Des équipes de recherches françaises ont
démontré qu'un voyageur sur deux ayant séjourné dans un pays situé
en zone tropicale ramènent dans leur organisme des entérobactéries
multi-résistantes (EMR).
Cette vaste étude, coordonnée par Sophie Matheron et Etienne Ruppé,
a réuni des services des maladies infectieuses et tropicales de
l’AP-HP, des laboratoires de bactériologie et d’hygiène
hospitalière, de l’Unité de Recherche Clinique de l’hôpital Bichat –
Claude-Bernard, de l’Université Paris Diderot, de l’Inserm, de
l’Institut Pasteur et de l’InVS, et les résultats ont été publiés
dans la revue internationale Clinical Infectious Diseases le
22 avril 2015.
Pour cela, 824 personnes bien portantes ont été sollicitées de
février 2012 à avril 2013 pour répondre à une enquête précise sur
leurs antécédents médicaux, et subir un prélèvement de selles avant
et après un séjour en Afrique subtropicale, en Asie ou en Amérique
latine. Au retour, il a été constaté que 50,9 % de ces sujets
étaient porteurs d'entérobactéries multi-résistantes dans leur tube
digestif, selon des proportions qui variaient selon l'endroit de
leur séjour. 72,4 % des voyageurs de retour d'Asie en étaient
porteurs, 47,7 % au terme d'un déplacement en Afrique subsaharienne
et 31,1 % revenaient d'Amérique latine.
Les entérobactéries sont largement présentes dans notre appareil
digestif, qui ne pourrait fonctionner correctement sans elles. Si la
grande majorité sont parfaitement inoffensives, certaines peuvent
toutefois être responsables d'infections graves. Si un traitement à
base d'antibiotiques peut dans bien des cas en venir à bout,
certaines sont malheureusement résistantes et entraînent un
traitement souvent long et pénible.
Les antibiotiques, alliés des bactéries !

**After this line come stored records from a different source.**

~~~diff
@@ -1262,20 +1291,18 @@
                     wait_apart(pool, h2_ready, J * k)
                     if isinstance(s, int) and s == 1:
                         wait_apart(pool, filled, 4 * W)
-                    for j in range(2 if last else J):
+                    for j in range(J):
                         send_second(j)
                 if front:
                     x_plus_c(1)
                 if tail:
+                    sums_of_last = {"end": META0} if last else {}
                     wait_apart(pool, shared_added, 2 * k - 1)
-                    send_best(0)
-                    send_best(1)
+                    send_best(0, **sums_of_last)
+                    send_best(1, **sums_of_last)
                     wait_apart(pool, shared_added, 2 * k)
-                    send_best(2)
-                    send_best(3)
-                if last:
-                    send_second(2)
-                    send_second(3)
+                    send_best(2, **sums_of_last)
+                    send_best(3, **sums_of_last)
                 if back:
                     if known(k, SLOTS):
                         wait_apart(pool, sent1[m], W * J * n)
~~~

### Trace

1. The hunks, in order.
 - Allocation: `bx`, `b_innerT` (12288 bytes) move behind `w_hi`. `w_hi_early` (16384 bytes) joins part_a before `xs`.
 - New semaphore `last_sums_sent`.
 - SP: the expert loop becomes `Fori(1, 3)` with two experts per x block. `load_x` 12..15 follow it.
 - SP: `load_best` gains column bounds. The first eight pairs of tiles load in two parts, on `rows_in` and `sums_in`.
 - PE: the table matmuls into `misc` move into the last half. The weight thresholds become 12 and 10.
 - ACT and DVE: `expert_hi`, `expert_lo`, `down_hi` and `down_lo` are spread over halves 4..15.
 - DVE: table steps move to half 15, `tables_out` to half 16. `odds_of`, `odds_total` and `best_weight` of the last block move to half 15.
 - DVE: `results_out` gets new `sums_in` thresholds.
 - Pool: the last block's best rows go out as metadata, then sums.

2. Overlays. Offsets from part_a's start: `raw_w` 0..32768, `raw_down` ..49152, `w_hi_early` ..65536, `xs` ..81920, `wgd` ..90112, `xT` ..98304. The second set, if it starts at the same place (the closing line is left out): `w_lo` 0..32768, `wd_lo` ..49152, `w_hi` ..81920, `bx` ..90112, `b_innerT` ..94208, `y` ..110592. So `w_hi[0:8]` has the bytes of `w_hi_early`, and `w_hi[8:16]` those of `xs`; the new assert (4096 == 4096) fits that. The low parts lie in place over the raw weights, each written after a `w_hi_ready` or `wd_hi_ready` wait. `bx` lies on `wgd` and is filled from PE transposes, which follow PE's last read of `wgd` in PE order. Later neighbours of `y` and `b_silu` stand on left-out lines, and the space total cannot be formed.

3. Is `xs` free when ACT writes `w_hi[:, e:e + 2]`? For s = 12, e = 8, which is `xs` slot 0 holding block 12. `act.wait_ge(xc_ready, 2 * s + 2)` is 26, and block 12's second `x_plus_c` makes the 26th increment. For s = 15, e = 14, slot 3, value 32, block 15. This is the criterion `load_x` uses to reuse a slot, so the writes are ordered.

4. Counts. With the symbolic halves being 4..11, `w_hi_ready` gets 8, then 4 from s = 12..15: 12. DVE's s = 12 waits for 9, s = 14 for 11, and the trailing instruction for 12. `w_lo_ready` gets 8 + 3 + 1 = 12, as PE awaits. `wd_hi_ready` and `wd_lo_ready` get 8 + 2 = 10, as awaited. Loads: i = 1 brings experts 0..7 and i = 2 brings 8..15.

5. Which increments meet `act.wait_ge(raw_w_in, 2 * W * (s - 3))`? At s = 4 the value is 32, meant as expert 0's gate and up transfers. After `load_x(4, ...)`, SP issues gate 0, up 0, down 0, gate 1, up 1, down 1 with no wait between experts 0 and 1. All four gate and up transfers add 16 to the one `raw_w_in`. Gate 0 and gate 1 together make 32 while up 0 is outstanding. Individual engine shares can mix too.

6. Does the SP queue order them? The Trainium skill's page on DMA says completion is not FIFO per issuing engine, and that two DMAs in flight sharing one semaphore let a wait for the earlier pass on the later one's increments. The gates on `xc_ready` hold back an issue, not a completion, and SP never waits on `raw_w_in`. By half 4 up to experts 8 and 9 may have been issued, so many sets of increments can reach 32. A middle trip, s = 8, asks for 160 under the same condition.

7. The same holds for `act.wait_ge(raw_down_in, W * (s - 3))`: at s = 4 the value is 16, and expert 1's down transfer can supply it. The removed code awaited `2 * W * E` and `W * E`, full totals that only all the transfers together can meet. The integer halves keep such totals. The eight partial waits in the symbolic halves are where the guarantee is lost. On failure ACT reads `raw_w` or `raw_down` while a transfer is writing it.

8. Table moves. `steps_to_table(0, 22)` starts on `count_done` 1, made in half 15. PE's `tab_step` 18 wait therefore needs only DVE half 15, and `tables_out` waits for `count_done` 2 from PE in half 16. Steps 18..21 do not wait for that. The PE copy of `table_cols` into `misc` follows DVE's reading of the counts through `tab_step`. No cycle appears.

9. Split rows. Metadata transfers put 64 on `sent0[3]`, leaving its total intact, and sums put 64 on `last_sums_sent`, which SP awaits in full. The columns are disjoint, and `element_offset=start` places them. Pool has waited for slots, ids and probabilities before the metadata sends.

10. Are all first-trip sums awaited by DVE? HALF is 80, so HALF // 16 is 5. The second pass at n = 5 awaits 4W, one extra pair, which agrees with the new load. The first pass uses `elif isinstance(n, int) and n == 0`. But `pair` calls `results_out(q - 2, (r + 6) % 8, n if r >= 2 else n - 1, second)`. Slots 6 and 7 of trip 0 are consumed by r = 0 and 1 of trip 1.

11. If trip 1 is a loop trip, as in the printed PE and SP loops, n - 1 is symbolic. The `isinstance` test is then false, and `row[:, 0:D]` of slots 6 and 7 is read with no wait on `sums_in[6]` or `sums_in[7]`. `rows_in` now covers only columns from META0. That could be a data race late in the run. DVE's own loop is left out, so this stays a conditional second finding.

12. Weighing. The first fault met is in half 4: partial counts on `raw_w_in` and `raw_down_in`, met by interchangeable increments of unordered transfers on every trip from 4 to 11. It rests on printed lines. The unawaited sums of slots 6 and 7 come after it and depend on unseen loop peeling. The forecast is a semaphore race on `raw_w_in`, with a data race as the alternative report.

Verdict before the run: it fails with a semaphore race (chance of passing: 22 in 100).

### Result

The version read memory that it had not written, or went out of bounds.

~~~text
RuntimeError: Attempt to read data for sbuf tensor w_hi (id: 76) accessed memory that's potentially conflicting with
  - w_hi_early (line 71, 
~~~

Paradoxalement, la prise d'antibiotiques peut favoriser
l'acquisition de ces microorganismes en altérant l'effet de
protection "barrière naturelle" organisé par les bactéries
naturellement présentes dans notre organisme, et qui se voient ainsi
éliminées. Une diarrhée survenue durant le séjour ou le type de
voyage intervient aussi dans le risque, les séjours "pleine nature"
ou de type "routard" amplifiant les probabilités d'infection par
rapport à un séjour en hôtel.
Le suivi prolongé des personnes infectées a démontré que celles-ci
éliminent spontanément les entérobactéries multi-résistantes dans
les trois mois suivant leur retour dans 95,3 % des cas.
Ces résultats plaident une fois de plus en faveur d'un usage prudent
des antibiotiques, souvent administrés de façon excessive en cas de
simple diarrhée, ainsi que de l'application des règles élémentaires
d'hygiène durant un séjour en zone tropicale (laver les aliments,
boire de l'eau en bouteille, etc.).
Jean Etienne
Source principale :
High Rate of Acquisition but Short Duration of Carriage of
Multidrug-Resistant Enterobacteriaceae After Travel to the Tropics
(Clinical Infectious Diseases, doi : 10.1093/cid/civ333).